Work out how many lines in the data that follows contain "written". Write nothing but the number.

╭──

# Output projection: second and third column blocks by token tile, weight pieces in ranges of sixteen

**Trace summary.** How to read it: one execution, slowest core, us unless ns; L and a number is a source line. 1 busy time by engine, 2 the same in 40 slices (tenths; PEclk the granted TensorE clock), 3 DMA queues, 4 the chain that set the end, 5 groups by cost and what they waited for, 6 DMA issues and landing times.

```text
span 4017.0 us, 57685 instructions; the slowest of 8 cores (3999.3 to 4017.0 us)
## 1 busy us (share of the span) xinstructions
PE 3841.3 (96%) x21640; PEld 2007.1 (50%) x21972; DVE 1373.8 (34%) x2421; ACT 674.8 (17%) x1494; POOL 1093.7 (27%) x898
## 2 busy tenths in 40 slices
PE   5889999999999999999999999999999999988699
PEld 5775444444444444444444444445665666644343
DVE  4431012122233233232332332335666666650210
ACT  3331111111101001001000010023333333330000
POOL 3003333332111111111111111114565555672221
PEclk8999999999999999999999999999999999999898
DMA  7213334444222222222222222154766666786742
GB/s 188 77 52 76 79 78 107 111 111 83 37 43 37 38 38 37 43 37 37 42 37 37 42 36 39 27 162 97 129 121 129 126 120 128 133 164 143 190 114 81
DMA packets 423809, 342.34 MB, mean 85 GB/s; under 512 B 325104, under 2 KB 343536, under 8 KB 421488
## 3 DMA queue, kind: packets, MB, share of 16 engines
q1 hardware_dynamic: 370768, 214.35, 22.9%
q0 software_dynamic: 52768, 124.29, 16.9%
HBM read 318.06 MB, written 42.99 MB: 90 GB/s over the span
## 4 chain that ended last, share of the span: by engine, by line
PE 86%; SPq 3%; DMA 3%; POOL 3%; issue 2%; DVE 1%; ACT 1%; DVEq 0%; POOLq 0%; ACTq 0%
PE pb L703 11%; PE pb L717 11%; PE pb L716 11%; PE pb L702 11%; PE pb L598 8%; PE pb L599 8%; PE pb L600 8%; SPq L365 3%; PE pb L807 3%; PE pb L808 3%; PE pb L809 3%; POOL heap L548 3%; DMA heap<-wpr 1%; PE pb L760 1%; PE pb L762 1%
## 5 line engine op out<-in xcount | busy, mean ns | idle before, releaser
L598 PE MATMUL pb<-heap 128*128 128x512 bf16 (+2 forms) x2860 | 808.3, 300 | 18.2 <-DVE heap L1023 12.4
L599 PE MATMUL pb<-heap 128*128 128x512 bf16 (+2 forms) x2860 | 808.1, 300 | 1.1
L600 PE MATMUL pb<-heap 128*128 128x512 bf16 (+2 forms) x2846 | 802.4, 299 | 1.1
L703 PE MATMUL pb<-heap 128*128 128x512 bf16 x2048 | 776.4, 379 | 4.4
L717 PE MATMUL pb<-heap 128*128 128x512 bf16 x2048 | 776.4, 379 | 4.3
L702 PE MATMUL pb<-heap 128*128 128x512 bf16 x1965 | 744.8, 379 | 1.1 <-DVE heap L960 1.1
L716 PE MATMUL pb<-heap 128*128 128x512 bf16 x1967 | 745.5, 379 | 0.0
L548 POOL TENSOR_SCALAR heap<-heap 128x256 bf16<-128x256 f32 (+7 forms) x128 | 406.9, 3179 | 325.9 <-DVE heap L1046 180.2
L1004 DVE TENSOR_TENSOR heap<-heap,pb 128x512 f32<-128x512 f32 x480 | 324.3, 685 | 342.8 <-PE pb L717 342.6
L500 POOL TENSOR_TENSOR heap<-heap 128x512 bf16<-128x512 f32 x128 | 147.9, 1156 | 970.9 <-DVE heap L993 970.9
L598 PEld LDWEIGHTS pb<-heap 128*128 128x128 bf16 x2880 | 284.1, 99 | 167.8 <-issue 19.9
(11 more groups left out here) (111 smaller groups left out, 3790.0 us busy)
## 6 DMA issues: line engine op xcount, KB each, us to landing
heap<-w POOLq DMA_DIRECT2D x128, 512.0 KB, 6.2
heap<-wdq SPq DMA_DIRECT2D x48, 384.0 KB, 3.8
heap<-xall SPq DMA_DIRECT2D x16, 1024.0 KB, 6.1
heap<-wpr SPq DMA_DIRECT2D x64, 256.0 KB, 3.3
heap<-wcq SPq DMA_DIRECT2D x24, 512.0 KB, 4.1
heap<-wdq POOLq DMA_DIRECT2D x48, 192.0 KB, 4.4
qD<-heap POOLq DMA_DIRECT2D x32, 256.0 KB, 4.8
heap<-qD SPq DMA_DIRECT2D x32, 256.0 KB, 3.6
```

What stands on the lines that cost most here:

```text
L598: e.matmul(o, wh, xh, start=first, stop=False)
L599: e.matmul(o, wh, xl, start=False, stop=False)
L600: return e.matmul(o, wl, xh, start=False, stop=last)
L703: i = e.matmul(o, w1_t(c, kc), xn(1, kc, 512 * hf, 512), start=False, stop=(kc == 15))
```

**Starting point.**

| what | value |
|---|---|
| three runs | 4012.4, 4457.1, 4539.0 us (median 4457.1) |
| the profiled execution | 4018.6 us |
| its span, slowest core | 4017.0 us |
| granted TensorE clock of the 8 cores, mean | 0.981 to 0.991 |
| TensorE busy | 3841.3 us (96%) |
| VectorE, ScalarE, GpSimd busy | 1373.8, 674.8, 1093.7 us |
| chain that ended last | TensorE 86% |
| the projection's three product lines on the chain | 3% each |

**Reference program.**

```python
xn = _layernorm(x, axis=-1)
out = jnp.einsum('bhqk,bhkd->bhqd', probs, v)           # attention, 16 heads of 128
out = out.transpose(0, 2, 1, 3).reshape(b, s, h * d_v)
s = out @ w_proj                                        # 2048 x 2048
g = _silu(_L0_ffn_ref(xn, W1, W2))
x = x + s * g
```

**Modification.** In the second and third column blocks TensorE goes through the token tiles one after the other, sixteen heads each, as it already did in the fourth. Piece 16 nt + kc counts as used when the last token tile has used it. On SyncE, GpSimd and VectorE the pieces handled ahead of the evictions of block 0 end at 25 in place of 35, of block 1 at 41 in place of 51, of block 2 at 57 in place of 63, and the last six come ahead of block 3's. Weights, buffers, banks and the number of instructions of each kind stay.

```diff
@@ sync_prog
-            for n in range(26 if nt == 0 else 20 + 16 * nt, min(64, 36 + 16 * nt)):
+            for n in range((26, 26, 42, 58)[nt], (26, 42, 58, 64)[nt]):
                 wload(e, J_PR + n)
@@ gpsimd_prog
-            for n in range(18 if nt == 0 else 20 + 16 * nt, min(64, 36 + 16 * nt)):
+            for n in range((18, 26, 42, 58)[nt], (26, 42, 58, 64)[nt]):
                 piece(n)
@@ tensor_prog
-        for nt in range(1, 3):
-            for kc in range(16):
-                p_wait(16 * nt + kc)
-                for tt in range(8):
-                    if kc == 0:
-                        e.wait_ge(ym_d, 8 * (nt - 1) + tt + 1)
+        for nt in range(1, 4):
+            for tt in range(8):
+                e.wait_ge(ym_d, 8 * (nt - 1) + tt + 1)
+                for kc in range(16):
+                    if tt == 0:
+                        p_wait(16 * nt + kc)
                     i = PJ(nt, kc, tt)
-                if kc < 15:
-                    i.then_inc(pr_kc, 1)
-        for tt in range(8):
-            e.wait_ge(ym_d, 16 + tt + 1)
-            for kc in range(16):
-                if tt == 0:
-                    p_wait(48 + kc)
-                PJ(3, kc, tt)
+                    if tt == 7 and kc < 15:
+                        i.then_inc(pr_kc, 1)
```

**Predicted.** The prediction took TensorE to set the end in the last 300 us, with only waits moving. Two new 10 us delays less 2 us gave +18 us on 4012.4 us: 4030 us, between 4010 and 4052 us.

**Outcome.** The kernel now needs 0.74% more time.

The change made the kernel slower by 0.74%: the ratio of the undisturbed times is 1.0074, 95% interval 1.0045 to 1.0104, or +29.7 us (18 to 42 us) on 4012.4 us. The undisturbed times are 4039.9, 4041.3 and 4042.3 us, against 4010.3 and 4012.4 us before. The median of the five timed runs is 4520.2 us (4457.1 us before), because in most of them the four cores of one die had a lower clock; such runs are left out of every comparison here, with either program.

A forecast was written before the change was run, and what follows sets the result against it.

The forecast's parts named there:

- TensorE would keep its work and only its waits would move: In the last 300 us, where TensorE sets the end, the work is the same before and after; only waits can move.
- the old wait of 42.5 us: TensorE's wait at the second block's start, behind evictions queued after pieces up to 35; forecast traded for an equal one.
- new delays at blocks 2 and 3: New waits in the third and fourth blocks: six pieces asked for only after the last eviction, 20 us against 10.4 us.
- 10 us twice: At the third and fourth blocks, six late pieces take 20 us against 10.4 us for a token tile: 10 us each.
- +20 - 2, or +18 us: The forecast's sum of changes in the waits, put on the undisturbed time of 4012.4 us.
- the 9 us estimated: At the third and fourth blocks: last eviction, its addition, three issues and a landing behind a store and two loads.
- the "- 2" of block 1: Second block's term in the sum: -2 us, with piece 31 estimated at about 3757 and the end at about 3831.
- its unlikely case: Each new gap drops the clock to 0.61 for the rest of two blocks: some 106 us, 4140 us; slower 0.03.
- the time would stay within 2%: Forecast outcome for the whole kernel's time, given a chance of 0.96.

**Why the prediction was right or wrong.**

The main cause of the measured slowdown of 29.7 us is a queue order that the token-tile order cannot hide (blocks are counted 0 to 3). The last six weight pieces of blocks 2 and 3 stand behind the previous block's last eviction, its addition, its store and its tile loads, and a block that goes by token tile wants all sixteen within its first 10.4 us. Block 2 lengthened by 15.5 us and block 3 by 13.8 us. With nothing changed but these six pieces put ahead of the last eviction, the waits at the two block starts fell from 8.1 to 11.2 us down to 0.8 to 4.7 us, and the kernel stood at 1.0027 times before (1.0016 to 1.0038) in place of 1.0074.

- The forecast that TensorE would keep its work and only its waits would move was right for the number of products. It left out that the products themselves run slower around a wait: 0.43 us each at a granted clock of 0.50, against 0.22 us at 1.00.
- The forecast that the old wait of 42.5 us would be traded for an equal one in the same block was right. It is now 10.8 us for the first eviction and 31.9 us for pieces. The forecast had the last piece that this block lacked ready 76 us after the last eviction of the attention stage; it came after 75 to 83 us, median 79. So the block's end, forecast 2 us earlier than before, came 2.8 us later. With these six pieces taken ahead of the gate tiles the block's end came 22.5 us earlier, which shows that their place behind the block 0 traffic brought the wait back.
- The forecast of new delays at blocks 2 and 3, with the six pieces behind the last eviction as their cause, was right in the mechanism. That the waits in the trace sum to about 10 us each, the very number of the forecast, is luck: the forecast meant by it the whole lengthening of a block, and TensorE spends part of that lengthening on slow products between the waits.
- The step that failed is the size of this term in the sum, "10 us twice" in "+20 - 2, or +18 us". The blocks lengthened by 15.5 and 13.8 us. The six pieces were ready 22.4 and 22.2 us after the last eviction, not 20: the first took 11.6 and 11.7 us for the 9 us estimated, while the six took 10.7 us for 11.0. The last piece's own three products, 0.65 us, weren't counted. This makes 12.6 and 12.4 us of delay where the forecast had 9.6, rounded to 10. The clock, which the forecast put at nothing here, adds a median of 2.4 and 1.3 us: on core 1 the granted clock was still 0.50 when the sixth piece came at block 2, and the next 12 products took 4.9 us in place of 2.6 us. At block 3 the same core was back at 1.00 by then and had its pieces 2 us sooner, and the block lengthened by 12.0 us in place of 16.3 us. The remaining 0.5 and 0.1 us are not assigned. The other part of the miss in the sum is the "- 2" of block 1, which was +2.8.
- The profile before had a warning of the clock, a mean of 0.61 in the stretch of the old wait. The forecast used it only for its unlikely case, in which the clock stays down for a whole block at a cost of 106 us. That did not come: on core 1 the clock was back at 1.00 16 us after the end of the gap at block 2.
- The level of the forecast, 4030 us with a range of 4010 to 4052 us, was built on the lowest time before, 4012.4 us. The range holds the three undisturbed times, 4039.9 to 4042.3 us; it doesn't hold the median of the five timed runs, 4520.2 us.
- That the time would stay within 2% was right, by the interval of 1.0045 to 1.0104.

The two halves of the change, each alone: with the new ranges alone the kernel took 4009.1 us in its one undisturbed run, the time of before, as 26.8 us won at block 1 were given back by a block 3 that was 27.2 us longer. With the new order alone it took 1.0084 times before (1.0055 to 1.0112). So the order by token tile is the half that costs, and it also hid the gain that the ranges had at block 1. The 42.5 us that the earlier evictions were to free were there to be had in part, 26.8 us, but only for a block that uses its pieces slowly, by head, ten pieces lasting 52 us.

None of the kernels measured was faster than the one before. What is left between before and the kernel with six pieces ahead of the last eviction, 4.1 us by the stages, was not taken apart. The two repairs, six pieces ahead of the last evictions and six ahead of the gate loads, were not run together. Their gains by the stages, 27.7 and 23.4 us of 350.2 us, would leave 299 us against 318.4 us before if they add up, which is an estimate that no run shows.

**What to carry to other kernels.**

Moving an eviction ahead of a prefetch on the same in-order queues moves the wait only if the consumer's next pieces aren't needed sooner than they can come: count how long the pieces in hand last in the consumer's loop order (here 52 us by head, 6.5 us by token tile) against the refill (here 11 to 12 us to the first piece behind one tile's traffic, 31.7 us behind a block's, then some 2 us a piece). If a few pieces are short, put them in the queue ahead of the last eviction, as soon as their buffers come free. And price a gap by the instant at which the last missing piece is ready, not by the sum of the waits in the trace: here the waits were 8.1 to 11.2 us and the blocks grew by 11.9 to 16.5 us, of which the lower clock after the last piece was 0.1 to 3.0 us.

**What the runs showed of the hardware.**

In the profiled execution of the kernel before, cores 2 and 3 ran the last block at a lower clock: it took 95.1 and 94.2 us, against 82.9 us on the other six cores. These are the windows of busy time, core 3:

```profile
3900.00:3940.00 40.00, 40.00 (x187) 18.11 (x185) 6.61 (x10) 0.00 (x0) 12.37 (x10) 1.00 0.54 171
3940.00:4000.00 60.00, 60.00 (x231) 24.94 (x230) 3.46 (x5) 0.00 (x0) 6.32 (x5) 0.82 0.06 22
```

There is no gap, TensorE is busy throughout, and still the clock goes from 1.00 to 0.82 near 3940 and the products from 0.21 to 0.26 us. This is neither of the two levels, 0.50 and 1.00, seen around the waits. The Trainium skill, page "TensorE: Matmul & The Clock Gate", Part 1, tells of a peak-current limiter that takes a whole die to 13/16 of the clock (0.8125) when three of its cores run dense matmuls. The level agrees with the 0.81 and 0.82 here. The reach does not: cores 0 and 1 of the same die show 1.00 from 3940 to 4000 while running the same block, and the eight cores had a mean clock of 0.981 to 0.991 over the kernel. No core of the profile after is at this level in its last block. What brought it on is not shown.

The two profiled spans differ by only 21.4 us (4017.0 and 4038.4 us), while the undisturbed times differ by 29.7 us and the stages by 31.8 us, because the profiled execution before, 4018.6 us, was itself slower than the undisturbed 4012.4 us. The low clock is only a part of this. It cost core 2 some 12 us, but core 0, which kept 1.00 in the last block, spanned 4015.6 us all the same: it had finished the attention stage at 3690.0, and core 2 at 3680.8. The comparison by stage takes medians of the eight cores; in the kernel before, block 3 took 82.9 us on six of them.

╰──

Exercise solution ->
2